The somewhat odd appearance of <run dir>/.guild in this list is because Guild writes its TF event logs in a subdirectory .guild. This is to avoid possible collisions with any files that your script runs. As @teracamo says, it’s sometimes helpful to poke around this directory to see what Guild saves with your run. You don’t need to worry too much about it, but it’s there in plain view if you ever need to understand something in more detail.
Okay, to the problem at hand! As I see it there are three options to address the point of confusion:
Don’t worry about it. It’s okay to have multiple subdirs in TB associated with a run. Look at the two runs and in your head say, “one run, one run” until the problem resolves itself
If you’re already logging scalars, you don’t really need Guild’s output scalar support. You can disable it for a single operation this way:
- operation-defaults:
output-scalars: no
operations:
op: ...
This eliminates the .guild entry in the runs list in TB. That’s simple enough but you’ll be responsible for logging scalars. Since you’re doing that already, I think this is a pretty good option.
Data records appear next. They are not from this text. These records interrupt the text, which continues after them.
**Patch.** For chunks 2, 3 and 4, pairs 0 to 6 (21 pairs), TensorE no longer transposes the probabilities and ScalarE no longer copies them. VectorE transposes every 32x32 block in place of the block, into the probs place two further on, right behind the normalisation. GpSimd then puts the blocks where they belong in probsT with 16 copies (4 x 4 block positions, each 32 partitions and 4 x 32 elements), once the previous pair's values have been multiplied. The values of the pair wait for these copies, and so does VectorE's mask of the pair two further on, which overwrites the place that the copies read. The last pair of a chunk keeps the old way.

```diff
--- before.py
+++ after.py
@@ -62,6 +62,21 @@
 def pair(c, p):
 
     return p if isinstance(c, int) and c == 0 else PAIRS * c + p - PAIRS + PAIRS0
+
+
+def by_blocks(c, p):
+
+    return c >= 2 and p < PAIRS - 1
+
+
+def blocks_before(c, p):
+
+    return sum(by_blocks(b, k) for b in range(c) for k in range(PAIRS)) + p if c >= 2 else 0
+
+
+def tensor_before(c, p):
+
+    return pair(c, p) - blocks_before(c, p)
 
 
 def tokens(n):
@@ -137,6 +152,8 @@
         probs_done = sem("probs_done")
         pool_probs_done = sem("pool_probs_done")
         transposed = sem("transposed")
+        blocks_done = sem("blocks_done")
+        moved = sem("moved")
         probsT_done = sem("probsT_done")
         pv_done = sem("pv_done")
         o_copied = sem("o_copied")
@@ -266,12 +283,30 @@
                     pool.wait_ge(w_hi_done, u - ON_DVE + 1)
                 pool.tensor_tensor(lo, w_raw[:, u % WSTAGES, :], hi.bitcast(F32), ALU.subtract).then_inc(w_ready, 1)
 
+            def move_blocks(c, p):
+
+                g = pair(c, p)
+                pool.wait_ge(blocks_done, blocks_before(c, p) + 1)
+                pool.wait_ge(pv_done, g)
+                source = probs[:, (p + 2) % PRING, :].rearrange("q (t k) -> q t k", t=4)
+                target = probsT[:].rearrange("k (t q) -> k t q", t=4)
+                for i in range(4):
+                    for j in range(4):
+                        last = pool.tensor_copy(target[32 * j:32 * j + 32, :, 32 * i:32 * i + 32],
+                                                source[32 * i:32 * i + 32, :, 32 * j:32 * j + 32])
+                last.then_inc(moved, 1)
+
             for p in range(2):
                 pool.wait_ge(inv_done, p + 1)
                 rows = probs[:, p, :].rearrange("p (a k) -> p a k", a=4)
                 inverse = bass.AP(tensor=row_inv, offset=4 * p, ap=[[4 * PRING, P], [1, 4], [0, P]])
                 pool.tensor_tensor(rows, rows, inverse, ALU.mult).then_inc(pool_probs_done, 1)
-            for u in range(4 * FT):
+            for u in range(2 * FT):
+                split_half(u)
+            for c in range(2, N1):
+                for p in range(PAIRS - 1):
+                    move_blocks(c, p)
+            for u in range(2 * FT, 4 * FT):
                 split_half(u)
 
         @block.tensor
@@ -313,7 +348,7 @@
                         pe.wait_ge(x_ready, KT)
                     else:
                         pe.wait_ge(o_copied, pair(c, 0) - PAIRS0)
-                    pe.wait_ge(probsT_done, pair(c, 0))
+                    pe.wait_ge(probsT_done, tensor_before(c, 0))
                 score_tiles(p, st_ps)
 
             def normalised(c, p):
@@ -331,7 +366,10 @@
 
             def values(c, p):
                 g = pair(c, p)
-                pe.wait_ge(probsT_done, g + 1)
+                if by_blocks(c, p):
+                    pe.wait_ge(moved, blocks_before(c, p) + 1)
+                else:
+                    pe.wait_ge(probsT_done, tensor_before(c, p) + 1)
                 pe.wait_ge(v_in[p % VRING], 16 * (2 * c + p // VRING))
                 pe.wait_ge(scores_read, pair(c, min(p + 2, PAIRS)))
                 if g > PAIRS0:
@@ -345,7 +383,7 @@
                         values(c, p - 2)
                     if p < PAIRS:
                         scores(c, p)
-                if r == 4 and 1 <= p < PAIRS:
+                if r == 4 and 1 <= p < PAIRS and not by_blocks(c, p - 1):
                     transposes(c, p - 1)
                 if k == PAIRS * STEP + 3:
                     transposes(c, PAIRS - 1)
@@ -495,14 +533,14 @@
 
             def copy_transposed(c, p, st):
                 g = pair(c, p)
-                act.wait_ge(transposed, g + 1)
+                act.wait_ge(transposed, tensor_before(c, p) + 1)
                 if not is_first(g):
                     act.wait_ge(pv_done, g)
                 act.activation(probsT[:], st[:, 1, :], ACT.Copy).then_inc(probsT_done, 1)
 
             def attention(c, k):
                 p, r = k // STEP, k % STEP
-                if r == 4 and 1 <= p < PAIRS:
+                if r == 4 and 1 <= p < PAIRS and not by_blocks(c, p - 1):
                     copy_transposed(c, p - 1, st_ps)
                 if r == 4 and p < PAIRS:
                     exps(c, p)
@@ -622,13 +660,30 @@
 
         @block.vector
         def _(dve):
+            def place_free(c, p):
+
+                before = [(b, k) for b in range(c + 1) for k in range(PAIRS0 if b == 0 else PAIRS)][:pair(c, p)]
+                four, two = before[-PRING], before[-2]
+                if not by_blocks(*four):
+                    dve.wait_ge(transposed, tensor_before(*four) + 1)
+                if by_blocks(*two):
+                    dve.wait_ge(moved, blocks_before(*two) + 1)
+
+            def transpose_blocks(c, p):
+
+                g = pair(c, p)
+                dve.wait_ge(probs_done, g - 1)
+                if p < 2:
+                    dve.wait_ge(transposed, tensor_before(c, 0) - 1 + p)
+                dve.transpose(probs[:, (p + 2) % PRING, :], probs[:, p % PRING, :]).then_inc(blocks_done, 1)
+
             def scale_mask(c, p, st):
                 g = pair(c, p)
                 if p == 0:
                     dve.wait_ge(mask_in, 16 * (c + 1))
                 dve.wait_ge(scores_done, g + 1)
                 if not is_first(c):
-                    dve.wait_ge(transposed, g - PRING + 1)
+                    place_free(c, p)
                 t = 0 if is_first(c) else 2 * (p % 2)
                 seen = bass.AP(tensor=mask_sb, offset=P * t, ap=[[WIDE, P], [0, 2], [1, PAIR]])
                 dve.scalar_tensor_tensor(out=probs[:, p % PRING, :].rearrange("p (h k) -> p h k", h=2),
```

Write your summaries to <run dir>/.guild. This will consolidate the summaries you write with the summaries that Guild writes. I personally don’t like this option and would discourage it. I think your TF event files should land wherever you want them — root of the run dir or a subdirectory. That’s a pretty standard convention in TensorFlow land and writing to .guild is a bit unconventional.
I was hoping for an output-scalars attribute that let you write to a different directory but 0.7.0 doesn’t support this. I think that’d be a good option 4. Something like this:
- op:
output-scalars:
summary-path: . # This is hypothetical - Guild 0.7.0 does not support this
Long winded responses but hopefully it gives you some useful background.